BEGIN Records to use

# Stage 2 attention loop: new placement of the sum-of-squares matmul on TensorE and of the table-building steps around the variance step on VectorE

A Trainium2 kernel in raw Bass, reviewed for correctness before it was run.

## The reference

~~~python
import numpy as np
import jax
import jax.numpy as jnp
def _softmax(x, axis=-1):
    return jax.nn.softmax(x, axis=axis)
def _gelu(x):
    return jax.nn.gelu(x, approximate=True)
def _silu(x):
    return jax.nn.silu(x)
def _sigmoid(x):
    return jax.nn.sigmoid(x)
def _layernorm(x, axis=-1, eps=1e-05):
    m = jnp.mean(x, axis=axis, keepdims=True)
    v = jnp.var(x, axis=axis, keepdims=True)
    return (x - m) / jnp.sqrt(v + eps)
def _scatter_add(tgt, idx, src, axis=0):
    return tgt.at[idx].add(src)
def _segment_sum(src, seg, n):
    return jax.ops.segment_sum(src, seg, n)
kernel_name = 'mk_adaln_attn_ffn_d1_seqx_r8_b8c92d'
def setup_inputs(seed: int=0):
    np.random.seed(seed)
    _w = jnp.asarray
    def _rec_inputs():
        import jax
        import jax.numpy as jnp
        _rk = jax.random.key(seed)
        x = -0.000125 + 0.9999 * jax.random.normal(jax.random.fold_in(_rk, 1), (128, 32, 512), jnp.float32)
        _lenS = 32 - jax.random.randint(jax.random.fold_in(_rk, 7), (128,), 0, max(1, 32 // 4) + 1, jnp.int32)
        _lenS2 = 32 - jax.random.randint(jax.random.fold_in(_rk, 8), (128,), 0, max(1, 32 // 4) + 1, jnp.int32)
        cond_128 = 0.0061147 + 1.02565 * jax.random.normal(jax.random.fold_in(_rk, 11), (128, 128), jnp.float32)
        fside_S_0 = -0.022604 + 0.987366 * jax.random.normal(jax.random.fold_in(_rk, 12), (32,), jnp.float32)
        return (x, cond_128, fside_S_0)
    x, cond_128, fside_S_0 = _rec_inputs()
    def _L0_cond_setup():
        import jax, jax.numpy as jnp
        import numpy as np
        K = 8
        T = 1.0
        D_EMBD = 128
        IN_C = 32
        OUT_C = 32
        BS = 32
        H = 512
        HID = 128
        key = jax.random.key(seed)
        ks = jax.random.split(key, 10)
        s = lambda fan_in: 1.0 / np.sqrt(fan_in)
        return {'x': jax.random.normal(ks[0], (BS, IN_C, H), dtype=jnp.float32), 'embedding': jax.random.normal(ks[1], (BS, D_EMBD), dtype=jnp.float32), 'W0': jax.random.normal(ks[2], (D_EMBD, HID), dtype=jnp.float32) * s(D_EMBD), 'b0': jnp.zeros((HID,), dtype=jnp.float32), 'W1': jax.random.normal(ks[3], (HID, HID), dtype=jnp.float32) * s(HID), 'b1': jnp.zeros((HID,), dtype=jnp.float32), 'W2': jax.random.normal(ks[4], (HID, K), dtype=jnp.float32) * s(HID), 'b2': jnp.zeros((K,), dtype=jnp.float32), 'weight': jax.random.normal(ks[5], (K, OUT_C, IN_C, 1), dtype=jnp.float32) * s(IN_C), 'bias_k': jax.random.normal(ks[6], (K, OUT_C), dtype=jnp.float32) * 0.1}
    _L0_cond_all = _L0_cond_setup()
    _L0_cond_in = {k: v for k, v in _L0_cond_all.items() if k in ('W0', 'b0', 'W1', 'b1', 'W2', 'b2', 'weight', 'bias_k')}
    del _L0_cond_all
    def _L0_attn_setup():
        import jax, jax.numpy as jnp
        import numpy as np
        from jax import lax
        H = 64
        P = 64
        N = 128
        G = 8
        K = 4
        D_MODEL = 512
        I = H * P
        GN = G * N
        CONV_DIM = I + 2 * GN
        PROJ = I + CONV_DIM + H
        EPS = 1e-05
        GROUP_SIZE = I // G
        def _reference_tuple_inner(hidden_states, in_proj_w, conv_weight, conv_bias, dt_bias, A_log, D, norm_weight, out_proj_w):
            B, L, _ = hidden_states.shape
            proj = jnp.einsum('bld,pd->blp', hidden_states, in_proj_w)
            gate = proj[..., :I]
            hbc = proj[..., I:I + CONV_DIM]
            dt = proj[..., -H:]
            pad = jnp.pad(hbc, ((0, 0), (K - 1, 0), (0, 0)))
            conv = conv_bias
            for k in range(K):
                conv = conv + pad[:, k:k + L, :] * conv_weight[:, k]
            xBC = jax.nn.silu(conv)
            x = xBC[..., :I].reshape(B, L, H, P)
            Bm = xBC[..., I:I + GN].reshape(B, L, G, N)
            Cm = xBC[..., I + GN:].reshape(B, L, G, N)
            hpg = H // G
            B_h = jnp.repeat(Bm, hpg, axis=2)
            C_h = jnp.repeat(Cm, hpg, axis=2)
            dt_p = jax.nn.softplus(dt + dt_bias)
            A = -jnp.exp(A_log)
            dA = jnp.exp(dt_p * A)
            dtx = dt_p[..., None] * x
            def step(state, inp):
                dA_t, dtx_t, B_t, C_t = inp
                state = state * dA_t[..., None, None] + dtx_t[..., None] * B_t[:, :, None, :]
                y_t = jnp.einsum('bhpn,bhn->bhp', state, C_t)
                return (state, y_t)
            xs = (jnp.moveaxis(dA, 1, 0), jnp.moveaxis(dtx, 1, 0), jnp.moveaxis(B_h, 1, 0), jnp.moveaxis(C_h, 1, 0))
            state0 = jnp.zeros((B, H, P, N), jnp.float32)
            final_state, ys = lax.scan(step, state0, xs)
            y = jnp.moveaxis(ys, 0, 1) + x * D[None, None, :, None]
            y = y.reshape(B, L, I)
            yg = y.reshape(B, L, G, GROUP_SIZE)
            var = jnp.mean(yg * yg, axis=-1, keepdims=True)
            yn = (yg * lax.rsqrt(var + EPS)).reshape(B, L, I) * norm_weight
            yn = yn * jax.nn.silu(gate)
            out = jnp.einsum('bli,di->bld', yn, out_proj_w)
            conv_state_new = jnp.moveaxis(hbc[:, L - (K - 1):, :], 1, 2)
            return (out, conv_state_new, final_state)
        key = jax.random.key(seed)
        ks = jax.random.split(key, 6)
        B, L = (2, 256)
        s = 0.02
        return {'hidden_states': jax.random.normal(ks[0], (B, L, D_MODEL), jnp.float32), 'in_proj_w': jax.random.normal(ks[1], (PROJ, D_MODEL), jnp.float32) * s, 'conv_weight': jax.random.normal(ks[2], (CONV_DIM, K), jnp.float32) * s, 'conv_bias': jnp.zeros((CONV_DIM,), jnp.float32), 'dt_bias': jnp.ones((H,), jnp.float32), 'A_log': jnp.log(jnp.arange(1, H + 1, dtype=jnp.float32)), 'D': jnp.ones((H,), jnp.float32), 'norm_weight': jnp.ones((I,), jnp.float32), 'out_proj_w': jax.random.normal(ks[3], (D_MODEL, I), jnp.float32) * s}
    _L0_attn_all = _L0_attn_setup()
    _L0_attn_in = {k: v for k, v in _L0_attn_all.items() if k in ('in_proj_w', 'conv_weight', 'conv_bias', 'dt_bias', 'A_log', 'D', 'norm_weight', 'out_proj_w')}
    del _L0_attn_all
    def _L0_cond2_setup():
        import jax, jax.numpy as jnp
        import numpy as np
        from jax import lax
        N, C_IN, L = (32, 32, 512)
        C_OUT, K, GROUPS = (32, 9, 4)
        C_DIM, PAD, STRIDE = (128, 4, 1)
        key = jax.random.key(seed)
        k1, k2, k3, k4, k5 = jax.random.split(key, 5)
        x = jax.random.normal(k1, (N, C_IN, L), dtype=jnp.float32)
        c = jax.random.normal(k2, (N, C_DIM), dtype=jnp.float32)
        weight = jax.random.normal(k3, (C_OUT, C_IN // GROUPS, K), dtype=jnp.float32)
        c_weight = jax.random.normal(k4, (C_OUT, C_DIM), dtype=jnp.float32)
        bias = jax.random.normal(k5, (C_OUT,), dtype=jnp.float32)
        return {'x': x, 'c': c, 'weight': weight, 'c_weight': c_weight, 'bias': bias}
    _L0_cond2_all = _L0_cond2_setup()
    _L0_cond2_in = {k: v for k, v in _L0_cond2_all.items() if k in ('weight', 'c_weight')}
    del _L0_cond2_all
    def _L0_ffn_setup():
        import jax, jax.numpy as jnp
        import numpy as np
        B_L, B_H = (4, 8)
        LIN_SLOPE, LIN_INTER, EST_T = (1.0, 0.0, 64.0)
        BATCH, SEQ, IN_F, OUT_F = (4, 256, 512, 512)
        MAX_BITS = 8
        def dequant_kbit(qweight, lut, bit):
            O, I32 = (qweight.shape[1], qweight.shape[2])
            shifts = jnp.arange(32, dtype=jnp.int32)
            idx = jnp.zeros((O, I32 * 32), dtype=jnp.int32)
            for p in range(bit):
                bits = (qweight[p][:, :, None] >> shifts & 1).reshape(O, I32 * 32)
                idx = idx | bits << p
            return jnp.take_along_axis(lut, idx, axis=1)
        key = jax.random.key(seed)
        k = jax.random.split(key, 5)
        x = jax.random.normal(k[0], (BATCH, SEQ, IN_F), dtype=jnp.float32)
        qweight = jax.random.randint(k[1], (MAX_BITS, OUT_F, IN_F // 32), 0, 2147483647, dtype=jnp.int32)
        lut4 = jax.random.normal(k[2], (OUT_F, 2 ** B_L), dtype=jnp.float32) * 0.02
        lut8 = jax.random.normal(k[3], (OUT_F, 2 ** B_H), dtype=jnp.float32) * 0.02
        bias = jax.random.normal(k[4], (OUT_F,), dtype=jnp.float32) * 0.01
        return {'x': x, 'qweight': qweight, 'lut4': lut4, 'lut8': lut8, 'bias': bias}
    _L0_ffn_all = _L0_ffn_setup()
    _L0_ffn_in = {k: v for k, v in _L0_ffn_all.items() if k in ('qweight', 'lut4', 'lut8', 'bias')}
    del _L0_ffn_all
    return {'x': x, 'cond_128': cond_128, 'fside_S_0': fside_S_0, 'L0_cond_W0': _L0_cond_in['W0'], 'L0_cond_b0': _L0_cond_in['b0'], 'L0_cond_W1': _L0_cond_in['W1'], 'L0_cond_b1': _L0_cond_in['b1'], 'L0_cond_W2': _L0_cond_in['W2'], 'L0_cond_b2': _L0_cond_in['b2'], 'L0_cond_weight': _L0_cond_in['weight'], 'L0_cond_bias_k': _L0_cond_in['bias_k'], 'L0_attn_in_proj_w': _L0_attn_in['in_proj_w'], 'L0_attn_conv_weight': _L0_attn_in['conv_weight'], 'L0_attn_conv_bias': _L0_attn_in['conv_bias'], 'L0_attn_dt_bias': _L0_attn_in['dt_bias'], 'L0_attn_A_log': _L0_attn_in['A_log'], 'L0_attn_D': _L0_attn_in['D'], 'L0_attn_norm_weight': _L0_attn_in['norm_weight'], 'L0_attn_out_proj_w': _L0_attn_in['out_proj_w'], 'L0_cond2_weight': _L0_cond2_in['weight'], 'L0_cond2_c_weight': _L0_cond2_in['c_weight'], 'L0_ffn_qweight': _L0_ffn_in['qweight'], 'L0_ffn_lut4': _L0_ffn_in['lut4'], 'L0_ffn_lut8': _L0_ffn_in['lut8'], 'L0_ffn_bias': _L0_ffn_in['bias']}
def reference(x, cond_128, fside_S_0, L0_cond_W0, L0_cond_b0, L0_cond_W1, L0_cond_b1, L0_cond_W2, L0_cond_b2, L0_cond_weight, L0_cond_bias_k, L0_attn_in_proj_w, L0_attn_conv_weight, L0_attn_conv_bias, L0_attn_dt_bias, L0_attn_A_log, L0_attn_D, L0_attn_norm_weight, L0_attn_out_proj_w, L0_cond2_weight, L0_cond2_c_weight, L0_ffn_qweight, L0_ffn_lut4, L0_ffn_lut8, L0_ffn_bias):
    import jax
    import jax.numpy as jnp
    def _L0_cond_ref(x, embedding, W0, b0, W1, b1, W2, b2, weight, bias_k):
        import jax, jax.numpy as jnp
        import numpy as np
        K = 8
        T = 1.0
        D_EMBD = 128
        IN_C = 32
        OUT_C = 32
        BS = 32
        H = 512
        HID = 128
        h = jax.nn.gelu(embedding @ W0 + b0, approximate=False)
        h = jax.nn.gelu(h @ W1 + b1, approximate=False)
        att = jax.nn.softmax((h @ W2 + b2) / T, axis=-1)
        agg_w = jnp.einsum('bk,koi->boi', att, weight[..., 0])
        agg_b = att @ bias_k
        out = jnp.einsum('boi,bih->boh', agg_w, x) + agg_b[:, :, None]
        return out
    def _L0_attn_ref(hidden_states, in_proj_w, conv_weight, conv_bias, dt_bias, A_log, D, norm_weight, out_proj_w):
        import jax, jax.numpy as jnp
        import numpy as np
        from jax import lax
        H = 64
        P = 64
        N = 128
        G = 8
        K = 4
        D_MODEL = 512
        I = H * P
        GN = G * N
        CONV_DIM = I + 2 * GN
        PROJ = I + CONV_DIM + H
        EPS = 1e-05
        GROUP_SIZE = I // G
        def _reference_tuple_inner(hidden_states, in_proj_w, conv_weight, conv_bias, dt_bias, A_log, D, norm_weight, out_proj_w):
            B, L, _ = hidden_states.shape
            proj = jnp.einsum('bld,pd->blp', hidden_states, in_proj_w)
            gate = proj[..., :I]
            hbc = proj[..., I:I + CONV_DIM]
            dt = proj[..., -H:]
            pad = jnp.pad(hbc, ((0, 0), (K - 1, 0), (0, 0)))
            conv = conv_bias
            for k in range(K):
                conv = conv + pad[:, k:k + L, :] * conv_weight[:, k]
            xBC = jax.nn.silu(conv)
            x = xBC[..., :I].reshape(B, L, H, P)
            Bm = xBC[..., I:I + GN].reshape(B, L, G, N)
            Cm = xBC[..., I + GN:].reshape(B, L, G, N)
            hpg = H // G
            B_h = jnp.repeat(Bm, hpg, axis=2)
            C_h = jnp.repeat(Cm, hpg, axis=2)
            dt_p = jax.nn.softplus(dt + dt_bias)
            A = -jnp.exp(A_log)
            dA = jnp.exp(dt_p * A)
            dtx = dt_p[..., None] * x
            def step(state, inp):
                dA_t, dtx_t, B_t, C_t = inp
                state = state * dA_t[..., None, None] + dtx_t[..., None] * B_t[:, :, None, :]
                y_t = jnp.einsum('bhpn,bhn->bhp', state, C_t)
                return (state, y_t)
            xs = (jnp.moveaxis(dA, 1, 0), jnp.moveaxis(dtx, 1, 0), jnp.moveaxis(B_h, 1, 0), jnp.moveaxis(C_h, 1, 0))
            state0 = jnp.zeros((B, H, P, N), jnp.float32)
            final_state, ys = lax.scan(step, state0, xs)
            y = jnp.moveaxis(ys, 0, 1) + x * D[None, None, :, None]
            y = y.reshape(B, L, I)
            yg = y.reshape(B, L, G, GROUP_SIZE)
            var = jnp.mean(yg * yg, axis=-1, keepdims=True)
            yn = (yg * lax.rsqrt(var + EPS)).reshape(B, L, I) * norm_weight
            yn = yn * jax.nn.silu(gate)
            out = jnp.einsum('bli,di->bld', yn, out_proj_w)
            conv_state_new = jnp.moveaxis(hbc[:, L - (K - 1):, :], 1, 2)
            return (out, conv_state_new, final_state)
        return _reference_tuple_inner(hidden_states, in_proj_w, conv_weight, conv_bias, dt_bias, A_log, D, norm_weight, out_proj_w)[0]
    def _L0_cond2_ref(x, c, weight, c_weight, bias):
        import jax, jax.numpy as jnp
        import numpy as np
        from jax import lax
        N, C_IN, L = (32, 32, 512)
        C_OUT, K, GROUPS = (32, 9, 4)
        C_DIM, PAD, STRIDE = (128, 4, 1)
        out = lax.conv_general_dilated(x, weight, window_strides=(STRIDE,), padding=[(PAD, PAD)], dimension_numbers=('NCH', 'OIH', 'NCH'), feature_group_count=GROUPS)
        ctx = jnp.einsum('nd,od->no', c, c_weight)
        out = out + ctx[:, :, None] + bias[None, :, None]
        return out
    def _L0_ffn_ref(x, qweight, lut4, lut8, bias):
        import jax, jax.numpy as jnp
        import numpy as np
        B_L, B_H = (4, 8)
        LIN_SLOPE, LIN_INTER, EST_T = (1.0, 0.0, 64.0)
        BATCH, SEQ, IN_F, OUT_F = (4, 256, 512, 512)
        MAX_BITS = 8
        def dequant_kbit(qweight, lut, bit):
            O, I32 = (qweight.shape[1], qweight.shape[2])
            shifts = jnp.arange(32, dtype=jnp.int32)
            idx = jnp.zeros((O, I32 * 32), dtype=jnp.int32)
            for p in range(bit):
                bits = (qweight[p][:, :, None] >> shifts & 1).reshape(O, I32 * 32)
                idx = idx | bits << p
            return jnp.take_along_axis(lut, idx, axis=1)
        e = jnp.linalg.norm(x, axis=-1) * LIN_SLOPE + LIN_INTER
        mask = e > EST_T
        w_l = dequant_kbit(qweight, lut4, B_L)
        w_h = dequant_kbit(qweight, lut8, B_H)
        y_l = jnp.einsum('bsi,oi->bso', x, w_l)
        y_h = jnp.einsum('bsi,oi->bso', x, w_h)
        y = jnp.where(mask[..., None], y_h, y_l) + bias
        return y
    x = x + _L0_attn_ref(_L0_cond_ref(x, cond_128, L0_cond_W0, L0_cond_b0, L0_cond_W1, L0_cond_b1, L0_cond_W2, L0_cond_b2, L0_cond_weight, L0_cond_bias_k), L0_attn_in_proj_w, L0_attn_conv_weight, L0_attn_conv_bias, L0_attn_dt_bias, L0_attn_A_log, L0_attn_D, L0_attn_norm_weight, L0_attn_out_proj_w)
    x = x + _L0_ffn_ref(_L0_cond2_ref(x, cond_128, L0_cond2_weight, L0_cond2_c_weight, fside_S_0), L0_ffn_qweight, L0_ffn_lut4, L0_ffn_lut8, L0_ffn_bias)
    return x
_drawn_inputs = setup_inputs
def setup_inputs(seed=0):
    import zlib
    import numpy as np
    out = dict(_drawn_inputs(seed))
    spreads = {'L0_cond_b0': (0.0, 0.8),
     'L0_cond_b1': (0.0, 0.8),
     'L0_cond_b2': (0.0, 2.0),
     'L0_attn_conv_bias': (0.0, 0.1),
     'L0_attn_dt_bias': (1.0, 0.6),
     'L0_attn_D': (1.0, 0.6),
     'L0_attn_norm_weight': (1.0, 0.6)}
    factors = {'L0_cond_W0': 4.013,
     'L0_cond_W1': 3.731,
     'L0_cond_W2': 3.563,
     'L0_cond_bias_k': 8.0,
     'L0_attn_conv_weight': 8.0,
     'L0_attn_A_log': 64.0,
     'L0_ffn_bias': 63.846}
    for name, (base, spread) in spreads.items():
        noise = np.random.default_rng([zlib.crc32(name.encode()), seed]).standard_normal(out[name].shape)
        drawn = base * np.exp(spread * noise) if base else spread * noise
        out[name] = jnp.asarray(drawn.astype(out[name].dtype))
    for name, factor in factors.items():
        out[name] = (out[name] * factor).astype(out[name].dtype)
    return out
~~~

END Records to use

Problem to work on:
Go through the data and return each line where the word "split" appears.

Solution below:
        ks = jax.random.split(key, 10)
        ks = jax.random.split(key, 6)
        k1, k2, k3, k4, k5 = jax.random.split(key, 5)
        k = jax.random.split(key, 5)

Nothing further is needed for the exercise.